For over sixty years, scientists have been searching the cosmos for possible signs of radio transmission that would indicate the existence of extraterrestrial intelligence (ETI). In that time, the technology and methods have matured considerably, but the greatest challenges remain. In addition to having never detected a radio signal of extraterrestrial origin, there is a wide range of possible forms that such a broadcast could take.

In short, SETI researchers must assume what a signal would look like, but without the benefit of any known examples. Recently, an international team led by the University of California Berkeley and the SETI Institute developed a new machine learning tool that simulates what a message from extraterrestrial intelligence (ETI) might look like. It's known as Setigen, an open-source library that could be a game-changer for future SETI research!
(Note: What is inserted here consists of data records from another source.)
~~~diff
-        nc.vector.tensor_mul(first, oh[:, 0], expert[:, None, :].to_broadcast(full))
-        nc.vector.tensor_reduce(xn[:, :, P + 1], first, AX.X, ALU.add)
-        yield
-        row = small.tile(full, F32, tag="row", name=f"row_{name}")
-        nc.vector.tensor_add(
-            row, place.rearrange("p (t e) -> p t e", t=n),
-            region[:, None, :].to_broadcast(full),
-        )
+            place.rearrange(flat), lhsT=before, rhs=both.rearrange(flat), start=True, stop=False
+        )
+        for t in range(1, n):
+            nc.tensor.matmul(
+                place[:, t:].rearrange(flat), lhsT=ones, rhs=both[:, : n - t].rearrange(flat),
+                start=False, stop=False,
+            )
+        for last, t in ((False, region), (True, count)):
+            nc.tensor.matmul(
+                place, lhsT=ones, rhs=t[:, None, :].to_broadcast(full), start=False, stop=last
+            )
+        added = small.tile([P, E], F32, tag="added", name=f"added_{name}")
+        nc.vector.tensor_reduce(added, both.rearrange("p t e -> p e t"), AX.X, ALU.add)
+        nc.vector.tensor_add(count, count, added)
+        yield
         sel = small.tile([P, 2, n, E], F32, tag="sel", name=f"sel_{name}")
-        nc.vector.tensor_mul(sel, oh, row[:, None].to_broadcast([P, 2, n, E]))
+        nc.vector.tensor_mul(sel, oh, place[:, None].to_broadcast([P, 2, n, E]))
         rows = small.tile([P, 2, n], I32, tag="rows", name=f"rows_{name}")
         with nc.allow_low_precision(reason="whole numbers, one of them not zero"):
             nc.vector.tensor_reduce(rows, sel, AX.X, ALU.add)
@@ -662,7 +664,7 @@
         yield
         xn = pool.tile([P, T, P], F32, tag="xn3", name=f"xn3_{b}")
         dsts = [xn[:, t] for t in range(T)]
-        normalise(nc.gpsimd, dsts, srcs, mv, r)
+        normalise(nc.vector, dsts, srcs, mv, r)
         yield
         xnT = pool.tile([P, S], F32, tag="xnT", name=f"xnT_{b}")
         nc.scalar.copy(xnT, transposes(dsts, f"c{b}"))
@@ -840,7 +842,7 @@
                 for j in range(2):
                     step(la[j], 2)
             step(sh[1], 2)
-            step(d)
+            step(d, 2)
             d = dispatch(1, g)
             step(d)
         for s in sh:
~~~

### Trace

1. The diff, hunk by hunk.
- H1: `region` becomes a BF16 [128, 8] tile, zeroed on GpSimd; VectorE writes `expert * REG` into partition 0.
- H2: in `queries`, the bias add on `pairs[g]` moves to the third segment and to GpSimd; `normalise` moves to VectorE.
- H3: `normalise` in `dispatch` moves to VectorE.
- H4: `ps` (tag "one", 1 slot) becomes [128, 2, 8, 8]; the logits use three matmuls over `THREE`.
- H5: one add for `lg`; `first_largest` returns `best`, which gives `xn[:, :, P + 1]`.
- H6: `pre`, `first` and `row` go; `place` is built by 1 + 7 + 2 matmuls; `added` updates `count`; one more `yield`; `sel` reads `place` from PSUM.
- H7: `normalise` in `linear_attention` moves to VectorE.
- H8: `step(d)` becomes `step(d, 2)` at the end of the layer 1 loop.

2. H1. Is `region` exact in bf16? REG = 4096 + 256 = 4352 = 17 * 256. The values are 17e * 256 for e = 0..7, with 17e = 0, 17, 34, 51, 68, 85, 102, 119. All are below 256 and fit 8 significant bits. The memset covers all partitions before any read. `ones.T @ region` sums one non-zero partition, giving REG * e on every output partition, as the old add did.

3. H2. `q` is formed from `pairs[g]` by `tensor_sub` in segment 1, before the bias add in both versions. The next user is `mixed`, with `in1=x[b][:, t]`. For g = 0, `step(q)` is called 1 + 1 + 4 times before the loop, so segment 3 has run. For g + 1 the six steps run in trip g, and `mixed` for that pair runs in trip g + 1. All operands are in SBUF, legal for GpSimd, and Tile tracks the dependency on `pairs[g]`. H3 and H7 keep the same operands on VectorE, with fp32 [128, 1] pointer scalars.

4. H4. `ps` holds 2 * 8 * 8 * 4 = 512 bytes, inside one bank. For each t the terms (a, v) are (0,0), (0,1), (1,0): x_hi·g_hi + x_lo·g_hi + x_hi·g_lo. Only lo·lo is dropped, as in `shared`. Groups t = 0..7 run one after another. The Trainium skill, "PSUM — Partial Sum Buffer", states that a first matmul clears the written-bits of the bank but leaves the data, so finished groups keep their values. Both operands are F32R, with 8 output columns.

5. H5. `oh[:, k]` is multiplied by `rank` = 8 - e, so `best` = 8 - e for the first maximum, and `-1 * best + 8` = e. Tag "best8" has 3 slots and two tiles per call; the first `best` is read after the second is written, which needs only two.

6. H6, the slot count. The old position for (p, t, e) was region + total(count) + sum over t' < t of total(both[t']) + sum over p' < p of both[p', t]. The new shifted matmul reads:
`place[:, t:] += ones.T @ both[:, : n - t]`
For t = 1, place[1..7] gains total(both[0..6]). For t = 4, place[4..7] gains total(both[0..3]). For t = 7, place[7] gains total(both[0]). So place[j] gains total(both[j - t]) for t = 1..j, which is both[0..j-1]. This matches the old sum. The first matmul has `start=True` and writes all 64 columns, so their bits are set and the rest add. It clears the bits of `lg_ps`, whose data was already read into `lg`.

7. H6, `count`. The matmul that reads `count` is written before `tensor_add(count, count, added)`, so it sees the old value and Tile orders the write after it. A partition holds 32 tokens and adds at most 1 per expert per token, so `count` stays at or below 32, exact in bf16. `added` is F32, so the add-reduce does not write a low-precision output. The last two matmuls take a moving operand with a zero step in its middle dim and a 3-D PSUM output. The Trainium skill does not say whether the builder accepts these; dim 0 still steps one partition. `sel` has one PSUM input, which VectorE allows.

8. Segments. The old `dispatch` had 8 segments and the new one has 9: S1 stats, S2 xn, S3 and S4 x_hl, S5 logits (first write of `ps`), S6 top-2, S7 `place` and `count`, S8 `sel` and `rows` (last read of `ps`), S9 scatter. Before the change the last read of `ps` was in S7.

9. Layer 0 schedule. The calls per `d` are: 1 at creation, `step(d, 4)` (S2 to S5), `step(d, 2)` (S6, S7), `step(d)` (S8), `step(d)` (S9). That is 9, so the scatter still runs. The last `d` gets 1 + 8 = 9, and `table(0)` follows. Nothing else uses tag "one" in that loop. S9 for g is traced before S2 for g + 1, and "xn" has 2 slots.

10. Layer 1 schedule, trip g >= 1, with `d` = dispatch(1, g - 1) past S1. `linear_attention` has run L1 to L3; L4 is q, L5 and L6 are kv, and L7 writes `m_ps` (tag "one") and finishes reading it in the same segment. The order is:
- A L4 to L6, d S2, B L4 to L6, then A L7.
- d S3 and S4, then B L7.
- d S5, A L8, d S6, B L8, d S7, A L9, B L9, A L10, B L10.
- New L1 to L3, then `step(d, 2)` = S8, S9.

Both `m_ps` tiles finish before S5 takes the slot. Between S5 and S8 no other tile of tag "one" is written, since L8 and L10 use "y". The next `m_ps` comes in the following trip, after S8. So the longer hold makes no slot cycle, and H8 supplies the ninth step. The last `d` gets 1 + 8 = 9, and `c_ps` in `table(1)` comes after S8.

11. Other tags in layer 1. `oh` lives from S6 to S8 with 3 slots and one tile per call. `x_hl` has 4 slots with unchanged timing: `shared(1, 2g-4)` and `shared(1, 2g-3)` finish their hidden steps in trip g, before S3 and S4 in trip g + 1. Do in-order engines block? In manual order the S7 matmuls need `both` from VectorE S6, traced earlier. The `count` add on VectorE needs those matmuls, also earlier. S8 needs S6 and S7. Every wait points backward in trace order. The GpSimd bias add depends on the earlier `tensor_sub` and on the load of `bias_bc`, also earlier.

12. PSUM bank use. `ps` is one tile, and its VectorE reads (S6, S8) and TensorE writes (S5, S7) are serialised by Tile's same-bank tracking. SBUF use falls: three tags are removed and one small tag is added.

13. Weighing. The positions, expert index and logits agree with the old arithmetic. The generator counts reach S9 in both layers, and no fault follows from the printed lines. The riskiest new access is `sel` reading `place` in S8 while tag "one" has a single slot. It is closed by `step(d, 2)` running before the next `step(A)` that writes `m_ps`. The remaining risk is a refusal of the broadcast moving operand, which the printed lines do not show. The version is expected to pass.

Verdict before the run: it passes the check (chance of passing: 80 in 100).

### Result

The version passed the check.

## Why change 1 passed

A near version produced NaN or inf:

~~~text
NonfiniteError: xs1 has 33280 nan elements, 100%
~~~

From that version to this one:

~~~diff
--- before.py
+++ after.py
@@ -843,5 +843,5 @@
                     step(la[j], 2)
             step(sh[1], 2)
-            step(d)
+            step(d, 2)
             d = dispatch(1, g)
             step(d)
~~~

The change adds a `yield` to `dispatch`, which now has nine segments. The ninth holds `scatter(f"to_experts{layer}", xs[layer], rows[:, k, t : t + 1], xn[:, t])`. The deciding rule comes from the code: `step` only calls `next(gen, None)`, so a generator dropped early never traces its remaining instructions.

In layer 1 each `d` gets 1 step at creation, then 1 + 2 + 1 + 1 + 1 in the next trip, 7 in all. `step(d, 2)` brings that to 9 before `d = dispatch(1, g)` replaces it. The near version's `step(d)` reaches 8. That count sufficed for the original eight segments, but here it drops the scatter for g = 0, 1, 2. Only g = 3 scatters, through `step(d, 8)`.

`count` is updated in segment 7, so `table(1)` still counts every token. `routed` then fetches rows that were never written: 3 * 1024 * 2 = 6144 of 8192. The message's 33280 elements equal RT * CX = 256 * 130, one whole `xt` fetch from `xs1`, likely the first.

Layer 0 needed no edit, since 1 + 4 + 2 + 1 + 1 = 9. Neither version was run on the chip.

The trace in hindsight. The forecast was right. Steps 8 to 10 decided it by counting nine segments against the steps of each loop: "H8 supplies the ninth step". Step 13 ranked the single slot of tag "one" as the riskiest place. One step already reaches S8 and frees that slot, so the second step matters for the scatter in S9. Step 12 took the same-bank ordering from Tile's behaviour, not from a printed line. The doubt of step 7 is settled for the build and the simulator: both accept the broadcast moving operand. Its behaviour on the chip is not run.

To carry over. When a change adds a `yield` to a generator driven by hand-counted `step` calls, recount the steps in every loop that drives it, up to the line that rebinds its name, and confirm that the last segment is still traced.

The research team was led by Bryan Brzycki, an astronomy graduate student at UC Berkeley. He was joined by Andrew Siemion, the Director of the Berkeley SETI Research Center, and researchers from the SETI Institute, Breakthrough Listen, the Dunlap Institute for Astronomy & Astrophysics, the Institute of Space Sciences and Astronomy, International Center for Radio Astronomy Research (ICRAR), and the Goergen Institute for Data Science.

Since the 1960s, the most common method of SETI has involved searching the cosmos for radio signals that are artificial in origin. The first such experiment was Project Ozma (April to July 1960), led by famed Cornell astrophysicist Frank Drake (creator of the Drake Equation). This survey relied on the 25-meter dish at the National Radio Astronomy Observatory in Green Bank, West Virginia, to monitor Epsilon Eridani and Tau Ceti at frequencies of about 400 kHz around 1.42 GHz.

These searches have since expanded to cover larger areas of the night sky, wider frequency ranges, and greater signal diversity. As Brzycki explained to Universe Today via email:

"In the 1960s, the idea was to focus on a region around a well-known frequency where neutral hydrogen emits radiation in interstellar space, 1.42 GHz. Since this natural emission is prevalent throughout the galaxy, the idea is that any intelligent civilization would know about it, and potentially target this frequency for transmission to maximize the chance of detection. Since then, especially as technology has rapidly advanced, radio SETI has expanded along all axes of measurement. "We now can take measurements across a bandwidth of multiple GHz instantaneously. As storage has improved, we can collect huge amounts of data, allowing higher resolution observations in both time and frequency directions. By the same token, we’ve done surveys of nearby stars and other direction in the galaxy, to maximize exposure to potentially interesting directions in the sky."

Another major change has been the incorporation of machine learning-based algorithms designed to find transmissions amid the radio background noise of the cosmos and correct for radio frequency interference (RFI). The algorithms employed in SETI surveys have fallen into one of two categories: those that measure voltage time-series data and those that measure time-frequency spectrogram data.

"The raw data collected by a radio antenna are voltage measurements; a radio wave induces a current in the antenna, which is read out and recorded as a voltage," said Brzycki. "A radio telescope is really just an antenna augmented by a parabolic dish to focus a larger area of light, increasing resolution and brightness. It turns out that intensity is proportional to voltage squared. Further, we care about the intensity as a function of frequency and time (the when and where of a potential signal)."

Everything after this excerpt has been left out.